81. A method for producing a soybean meristem cell having an edited genomic target, the method comprising: a) delivering a viral vector carrying a gRNA to a soybean meristem cell, wherein the soybean meristem cell comprises a Cas nuclease; b) allowing the gRNA and the Cas nuclease to modify the soybean meristem cell; and c) thereby producing the soybean meristem cell having the edited genomic target.

82. A method of editing a genomic target in a soybean plant scion comprising: grafting the scion onto a rootstock comprising a Cas nuclease, wherein the rootstock comprises nucleic acid encoding the Cas nuclease fused to a meristem transport segment (MTS); and delivering a guide RNA for the Cas nuclease to the scion by virus-mediated delivery, optionally wherein the scion comprises a leaf, a shoot, a stem, or other vegetative tissue.
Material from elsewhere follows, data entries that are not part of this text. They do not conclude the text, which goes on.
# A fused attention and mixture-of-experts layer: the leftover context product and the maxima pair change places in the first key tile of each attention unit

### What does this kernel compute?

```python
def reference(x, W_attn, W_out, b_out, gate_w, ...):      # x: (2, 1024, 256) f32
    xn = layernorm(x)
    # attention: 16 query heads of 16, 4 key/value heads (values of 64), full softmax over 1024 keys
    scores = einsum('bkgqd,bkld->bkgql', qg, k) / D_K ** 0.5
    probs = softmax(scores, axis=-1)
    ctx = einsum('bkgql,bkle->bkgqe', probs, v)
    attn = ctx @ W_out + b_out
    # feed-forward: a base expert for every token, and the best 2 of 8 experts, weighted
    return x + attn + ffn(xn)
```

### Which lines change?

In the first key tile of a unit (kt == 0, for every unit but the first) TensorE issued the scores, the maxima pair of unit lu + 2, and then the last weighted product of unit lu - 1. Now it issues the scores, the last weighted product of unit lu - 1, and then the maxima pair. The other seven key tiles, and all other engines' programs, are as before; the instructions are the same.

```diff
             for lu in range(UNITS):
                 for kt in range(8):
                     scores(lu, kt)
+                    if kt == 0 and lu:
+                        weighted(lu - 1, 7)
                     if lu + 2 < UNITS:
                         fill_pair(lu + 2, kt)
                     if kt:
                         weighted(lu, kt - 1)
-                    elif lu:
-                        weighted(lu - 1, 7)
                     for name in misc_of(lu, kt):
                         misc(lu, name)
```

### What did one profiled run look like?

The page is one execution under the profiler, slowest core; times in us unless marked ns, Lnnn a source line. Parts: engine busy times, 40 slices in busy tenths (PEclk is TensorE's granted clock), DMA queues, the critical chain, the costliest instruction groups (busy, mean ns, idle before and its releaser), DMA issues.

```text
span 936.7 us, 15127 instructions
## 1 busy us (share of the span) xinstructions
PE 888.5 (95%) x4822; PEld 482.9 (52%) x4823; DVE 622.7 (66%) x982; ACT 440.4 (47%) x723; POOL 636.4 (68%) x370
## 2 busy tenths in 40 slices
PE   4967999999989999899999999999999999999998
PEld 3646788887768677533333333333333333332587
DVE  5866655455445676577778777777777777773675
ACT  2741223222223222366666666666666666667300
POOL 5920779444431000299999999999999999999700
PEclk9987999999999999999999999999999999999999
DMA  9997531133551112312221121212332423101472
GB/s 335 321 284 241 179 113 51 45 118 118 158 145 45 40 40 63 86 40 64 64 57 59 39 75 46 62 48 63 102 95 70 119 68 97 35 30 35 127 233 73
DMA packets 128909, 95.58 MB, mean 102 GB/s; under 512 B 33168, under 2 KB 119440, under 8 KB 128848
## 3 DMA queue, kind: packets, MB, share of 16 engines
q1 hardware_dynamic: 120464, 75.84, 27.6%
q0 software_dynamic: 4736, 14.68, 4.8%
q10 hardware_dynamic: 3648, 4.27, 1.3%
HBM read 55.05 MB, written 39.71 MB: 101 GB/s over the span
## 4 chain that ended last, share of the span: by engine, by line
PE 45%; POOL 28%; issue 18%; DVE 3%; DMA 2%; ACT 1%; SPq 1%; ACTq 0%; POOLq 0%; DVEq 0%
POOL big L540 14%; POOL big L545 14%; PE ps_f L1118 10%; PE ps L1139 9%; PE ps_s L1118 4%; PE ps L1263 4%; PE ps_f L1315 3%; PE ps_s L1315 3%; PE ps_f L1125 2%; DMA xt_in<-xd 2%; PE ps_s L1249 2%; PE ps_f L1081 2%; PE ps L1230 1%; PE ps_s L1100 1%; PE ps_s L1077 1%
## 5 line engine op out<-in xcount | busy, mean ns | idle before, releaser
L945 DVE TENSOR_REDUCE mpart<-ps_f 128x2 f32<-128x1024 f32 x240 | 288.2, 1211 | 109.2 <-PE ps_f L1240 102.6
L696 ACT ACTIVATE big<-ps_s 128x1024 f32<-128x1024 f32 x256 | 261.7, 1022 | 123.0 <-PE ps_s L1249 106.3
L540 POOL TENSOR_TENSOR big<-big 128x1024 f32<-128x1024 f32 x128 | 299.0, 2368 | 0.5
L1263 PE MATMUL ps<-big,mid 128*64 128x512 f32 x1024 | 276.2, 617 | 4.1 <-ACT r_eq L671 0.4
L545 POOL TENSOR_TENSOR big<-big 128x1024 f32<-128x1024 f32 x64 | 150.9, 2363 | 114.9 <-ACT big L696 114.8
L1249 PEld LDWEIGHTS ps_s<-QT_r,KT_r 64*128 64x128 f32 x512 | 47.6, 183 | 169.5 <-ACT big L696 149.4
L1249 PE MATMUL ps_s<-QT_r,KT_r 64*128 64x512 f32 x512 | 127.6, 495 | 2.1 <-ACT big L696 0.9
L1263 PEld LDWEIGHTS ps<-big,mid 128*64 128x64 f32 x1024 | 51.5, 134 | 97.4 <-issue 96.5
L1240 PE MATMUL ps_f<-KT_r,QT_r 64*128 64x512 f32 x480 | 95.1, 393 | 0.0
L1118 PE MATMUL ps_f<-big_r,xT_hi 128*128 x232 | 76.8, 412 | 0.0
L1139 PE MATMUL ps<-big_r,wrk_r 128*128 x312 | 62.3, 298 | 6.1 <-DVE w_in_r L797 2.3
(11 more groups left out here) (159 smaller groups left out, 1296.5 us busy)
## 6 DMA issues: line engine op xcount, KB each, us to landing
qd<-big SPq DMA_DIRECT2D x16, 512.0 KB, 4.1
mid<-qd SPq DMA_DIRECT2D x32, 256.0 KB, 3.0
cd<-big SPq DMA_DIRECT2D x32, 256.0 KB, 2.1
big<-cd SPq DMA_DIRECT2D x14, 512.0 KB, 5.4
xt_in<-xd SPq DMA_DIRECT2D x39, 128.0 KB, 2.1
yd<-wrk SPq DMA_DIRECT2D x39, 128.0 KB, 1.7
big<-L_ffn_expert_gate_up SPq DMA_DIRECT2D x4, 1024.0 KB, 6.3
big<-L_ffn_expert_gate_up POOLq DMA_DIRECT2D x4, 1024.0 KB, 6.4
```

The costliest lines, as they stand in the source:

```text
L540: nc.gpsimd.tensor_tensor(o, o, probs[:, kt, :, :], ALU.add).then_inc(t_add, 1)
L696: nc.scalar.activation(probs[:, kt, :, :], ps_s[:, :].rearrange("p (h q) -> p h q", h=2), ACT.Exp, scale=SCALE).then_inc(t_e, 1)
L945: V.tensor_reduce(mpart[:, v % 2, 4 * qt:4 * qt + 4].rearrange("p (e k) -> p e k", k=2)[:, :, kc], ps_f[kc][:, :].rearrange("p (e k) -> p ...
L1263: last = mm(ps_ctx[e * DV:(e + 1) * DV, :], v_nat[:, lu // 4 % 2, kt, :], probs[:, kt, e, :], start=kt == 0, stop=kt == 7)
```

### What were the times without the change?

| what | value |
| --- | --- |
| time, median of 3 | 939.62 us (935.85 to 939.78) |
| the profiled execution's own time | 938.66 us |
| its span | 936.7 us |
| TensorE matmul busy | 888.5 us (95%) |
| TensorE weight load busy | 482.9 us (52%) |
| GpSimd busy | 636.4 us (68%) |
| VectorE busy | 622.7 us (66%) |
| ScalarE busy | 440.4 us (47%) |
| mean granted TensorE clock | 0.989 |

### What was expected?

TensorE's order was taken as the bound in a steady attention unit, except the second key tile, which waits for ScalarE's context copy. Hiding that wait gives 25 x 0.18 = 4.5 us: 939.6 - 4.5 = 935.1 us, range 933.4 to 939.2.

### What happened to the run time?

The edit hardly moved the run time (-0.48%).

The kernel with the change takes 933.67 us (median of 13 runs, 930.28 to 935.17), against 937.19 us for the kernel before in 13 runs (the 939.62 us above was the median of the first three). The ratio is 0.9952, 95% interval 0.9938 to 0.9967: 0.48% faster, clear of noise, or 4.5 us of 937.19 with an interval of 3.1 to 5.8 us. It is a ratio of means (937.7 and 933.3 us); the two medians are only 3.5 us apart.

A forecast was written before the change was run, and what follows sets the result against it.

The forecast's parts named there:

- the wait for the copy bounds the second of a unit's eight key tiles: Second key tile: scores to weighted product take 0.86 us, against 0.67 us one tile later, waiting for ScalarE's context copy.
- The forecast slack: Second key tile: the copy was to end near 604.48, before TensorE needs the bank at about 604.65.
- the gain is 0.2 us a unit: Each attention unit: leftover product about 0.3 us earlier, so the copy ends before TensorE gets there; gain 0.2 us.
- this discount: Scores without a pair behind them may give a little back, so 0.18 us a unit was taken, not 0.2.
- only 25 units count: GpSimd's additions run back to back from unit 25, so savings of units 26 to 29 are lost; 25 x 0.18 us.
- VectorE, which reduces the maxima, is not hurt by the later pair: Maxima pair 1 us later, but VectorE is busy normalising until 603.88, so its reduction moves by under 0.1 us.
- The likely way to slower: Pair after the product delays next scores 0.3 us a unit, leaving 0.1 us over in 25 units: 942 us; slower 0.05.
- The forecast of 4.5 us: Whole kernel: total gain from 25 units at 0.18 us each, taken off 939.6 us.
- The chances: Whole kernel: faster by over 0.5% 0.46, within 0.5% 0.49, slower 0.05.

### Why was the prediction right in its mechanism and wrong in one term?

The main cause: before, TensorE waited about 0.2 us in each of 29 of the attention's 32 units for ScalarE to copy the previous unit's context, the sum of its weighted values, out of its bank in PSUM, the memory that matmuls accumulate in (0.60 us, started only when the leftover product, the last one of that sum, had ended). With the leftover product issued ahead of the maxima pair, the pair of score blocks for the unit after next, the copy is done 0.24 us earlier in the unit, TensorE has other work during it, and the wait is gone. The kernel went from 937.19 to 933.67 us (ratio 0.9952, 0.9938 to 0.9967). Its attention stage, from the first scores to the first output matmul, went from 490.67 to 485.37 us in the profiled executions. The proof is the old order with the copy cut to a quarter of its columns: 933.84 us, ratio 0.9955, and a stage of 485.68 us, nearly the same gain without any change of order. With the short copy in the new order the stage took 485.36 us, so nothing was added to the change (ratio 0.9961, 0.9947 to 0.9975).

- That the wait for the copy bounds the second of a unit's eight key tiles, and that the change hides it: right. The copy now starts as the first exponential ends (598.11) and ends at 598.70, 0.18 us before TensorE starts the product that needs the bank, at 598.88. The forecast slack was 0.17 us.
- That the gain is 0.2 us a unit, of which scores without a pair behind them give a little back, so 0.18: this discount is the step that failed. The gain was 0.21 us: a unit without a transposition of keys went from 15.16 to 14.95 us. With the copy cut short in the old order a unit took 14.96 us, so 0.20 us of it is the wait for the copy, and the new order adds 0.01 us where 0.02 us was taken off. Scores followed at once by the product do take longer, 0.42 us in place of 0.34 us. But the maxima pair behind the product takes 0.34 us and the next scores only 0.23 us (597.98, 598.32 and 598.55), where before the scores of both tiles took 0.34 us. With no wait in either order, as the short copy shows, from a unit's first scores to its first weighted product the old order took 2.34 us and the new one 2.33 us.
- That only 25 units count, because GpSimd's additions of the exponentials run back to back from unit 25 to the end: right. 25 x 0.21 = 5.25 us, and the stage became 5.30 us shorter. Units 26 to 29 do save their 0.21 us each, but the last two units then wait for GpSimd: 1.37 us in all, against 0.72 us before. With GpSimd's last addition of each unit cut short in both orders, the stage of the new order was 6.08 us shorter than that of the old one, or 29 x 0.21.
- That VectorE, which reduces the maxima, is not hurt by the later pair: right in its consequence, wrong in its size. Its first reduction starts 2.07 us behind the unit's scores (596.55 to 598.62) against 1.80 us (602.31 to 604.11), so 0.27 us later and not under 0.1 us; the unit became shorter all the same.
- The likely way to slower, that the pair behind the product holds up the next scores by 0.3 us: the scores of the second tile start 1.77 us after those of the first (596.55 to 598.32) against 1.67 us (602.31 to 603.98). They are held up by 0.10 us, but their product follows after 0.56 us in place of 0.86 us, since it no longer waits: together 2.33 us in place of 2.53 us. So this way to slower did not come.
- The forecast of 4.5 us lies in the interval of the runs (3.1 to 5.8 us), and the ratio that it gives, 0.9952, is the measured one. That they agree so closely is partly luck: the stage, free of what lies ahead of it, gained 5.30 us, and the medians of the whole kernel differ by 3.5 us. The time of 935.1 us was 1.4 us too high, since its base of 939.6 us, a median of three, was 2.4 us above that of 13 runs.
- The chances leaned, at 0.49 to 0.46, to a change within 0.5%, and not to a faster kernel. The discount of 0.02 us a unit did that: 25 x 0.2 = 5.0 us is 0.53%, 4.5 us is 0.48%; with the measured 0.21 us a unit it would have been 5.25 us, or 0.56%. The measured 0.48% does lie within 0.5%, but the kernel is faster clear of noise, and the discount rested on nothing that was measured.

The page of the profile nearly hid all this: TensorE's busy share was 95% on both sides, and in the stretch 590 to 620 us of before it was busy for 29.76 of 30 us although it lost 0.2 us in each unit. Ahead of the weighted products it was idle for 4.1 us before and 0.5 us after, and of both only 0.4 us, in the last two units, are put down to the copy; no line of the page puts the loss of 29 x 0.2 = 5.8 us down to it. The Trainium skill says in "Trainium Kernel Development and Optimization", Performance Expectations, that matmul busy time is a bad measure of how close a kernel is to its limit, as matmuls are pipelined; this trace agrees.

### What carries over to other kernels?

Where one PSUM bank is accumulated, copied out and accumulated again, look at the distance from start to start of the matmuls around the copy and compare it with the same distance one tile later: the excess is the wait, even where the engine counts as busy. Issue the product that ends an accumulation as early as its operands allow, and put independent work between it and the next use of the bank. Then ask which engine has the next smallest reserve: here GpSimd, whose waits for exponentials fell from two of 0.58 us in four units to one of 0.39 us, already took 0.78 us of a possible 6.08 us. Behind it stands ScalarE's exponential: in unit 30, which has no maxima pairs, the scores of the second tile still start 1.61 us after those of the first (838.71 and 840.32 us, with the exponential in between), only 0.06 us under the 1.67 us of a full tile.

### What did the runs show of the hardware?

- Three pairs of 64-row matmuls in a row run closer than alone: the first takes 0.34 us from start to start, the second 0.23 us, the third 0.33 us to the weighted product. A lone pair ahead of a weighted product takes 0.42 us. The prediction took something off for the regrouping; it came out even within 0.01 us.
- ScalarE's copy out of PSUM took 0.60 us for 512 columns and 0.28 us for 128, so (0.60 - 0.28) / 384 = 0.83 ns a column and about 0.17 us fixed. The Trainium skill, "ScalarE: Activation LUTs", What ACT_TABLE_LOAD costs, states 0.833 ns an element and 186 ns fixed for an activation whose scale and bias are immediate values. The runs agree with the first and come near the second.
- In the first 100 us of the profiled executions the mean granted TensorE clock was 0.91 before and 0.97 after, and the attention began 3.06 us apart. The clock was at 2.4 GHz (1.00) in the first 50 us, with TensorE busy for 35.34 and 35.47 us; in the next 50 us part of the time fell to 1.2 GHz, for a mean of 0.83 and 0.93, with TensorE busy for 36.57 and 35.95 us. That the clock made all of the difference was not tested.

83. The method of claim 82, the method further comprising transforming the rootstock with nucleic acid encoding the Cas nuclease prior to grafting.

84. The method of claim 82 or 83, further comprising retrieving a progeny of the scion, wherein the progeny comprises the edited genomic target.

85. A soybean plant produced by growing the seed of any one of claims 2-73, wherein the produced soybean plant comprises the edited genomic target.

86. A soybean seed produced by the method of any one of claims 1-73, wherein the produced soybean seed comprises the edited genomic target.

87. A soybean meristem cell produced by the method of any one of claims 1-73, wherein the soybean meristem cell comprises the edited genomic target.

88. A kit comprising the viral vector system of any one of claims 74-78 and an instruction manual for using the kit.